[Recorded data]
■ ■ ■ ■ ■ ■ ■
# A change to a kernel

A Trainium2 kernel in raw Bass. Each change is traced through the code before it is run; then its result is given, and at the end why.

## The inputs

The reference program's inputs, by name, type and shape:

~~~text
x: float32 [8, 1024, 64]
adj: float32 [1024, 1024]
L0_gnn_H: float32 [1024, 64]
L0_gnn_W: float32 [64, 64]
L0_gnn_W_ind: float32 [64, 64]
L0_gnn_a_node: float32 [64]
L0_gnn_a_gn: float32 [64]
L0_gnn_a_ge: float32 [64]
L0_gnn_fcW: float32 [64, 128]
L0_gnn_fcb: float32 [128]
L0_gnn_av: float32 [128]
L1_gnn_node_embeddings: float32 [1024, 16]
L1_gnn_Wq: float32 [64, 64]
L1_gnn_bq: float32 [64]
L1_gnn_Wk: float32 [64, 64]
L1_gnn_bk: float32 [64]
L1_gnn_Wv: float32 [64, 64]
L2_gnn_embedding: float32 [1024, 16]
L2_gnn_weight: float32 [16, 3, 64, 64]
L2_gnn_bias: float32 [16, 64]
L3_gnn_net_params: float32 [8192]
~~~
■ ■ ■ ■ ■ ■ ■
> _Try it_
The records above must be retyped in full, exactly as written.

> _Expected answer_
# A change to a kernel

A Trainium2 kernel in raw Bass. Each change is traced through the code before it is run; then its result is given, and at the end why.

## The inputs

The reference program's inputs, by name, type and shape:

~~~text
x: float32 [8, 1024, 64]
adj: float32 [1024, 1024]
L0_gnn_H: float32 [1024, 64]
L0_gnn_W: float32 [64, 64]
L0_gnn_W_ind: float32 [64, 64]
L0_gnn_a_node: float32 [64]
L0_gnn_a_gn: float32 [64]
L0_gnn_a_ge: float32 [64]
L0_gnn_fcW: float32 [64, 128]
L0_gnn_fcb: float32 [128]
L0_gnn_av: float32 [128]
L1_gnn_node_embeddings: float32 [1024, 16]
L1_gnn_Wq: float32 [64, 64]
L1_gnn_bq: float32 [64]
L1_gnn_Wk: float32 [64, 64]
L1_gnn_bk: float32 [64]
L1_gnn_Wv: float32 [64, 64]
L2_gnn_embedding: float32 [1024, 16]
L2_gnn_weight: float32 [16, 3, 64, 64]
L2_gnn_bias: float32 [16, 64]
L3_gnn_net_params: float32 [8192]
~~~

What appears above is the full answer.